In his own research, Meder has witnessed firsthand the difference in durability between plants and electronic parts. Meder has designed artificial leaves that tap an unlikely energy source: static electricity. This type of electric charge is created when two objects touch, then separate.  

To harvest static electricity created by wind, Meder places artificial leaves on plants. The fake leaves include a layer of rubber — a material good at building up static charge. When wind rustles one of these bionic plants, the artificial leaves bump into real leaves. This creates static charges that pass into the inner tissue of the real plant leaf, producing a current. This energy can be harvested through electrodes placed in the plant leaf.

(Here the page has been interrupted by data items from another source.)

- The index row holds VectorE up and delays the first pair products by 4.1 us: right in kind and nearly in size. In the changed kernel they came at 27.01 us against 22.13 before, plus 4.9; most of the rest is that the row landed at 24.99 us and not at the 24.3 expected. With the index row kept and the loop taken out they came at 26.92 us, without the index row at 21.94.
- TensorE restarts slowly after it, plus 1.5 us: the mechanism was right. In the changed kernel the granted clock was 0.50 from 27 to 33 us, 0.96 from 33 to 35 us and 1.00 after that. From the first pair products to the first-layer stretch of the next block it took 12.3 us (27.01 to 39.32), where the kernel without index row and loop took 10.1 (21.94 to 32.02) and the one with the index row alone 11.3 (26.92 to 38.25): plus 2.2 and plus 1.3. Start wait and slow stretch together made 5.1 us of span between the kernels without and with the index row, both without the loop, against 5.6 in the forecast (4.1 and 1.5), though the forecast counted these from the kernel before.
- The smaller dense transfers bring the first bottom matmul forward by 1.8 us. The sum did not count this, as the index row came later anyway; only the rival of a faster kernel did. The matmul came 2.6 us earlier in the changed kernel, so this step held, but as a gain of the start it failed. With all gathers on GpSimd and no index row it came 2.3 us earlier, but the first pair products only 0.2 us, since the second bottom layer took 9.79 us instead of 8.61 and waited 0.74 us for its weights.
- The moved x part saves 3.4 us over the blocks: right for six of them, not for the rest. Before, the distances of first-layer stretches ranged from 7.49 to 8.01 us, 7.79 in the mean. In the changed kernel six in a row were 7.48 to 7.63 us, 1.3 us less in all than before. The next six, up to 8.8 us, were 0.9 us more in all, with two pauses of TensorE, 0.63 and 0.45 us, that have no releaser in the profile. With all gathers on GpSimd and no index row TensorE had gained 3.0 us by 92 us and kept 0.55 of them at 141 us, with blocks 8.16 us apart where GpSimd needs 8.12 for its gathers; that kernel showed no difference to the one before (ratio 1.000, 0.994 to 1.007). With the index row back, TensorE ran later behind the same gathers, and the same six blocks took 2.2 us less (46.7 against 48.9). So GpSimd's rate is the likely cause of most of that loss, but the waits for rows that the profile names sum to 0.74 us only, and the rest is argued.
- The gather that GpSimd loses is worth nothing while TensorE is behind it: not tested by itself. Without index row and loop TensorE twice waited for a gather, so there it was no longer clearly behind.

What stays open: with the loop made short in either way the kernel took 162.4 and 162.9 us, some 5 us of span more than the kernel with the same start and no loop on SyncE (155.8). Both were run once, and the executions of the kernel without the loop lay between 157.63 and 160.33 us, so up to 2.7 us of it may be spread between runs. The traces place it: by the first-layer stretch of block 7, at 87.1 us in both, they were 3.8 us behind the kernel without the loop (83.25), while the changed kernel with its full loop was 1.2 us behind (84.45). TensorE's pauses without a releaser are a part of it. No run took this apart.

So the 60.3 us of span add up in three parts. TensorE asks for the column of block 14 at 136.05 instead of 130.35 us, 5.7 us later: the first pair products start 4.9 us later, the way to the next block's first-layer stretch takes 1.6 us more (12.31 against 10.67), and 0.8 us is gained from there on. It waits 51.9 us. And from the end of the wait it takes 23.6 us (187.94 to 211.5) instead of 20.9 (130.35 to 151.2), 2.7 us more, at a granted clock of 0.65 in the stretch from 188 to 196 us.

Meder’s studies have shown that such devices can light up LED lights. 

Meder’s energy-harvesting tech relies on both plastics and plants to get the job done. “You may think that the plant is [the] fragile part, but it’s actually not,” says Meder. It’s “the artificial part which usually fails.” Mishaps such as cable breaks pose the biggest problem. And once a piece of gear is broken, it needs to be repaired. The plants, though, can adapt to different environments and heal themselves.  

Working with living materials does pose some extra design challenges. For one thing, it requires keeping those living parts alive, says Meder. Like fungi, plants need certain resources to stay healthy. “Photosynthesis is a big part of that.” To accommodate that need, engineers might use transparent materials to make parts that would otherwise block out sunlight. Or they might use lighter materials that don’t weigh leaves down.  

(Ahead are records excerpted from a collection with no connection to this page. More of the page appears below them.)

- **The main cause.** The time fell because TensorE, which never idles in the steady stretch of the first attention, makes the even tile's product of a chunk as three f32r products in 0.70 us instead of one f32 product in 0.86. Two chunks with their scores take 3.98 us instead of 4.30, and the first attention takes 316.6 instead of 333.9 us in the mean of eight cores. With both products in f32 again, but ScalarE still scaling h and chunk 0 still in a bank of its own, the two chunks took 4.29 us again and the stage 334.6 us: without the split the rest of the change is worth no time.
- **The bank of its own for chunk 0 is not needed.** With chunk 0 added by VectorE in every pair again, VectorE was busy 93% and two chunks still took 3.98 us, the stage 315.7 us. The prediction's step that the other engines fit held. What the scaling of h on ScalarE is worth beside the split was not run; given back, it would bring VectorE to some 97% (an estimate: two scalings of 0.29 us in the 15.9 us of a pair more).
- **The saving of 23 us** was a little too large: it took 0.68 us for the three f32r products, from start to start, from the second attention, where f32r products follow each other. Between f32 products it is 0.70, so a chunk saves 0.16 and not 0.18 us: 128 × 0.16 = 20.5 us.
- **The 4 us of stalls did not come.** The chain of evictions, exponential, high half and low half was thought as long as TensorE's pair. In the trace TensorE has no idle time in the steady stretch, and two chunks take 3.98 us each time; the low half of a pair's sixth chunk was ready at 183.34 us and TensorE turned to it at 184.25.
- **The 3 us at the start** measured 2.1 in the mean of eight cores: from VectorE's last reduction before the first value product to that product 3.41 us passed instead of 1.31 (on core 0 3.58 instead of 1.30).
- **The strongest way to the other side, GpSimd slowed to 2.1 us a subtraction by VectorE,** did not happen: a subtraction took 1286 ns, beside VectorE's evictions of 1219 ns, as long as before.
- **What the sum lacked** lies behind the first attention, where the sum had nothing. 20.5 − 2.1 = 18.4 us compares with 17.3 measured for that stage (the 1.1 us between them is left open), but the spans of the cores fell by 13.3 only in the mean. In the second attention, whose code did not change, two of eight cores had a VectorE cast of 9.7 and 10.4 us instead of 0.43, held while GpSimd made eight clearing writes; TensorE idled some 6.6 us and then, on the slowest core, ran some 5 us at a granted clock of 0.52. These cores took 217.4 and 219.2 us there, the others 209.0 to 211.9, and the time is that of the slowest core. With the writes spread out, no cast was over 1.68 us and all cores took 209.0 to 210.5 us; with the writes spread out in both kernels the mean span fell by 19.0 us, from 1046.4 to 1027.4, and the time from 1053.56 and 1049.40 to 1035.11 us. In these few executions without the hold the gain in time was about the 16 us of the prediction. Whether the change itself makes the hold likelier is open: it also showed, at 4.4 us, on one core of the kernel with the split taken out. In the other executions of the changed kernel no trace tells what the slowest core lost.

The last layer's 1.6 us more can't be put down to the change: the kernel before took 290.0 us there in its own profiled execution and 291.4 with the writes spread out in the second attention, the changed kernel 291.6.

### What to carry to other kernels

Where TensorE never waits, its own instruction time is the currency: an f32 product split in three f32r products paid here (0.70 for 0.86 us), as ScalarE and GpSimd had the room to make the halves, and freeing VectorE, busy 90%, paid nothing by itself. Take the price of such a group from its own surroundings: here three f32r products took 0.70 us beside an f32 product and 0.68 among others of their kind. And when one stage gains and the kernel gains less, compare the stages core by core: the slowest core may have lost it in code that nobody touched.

Certain plants would work better with Meder’s system than others. Evergreen trees, which keep their leaves throughout the year, are more ideal than deciduous plants that lose their leaves during winter. But Meder is excited about this new way to tap a potential energy source. “It’s always about harvesting [these] crumbs of energy which we otherwise would just lose.”  

Almost like those Doctor Who treeborgs surviving on the light of faraway stars.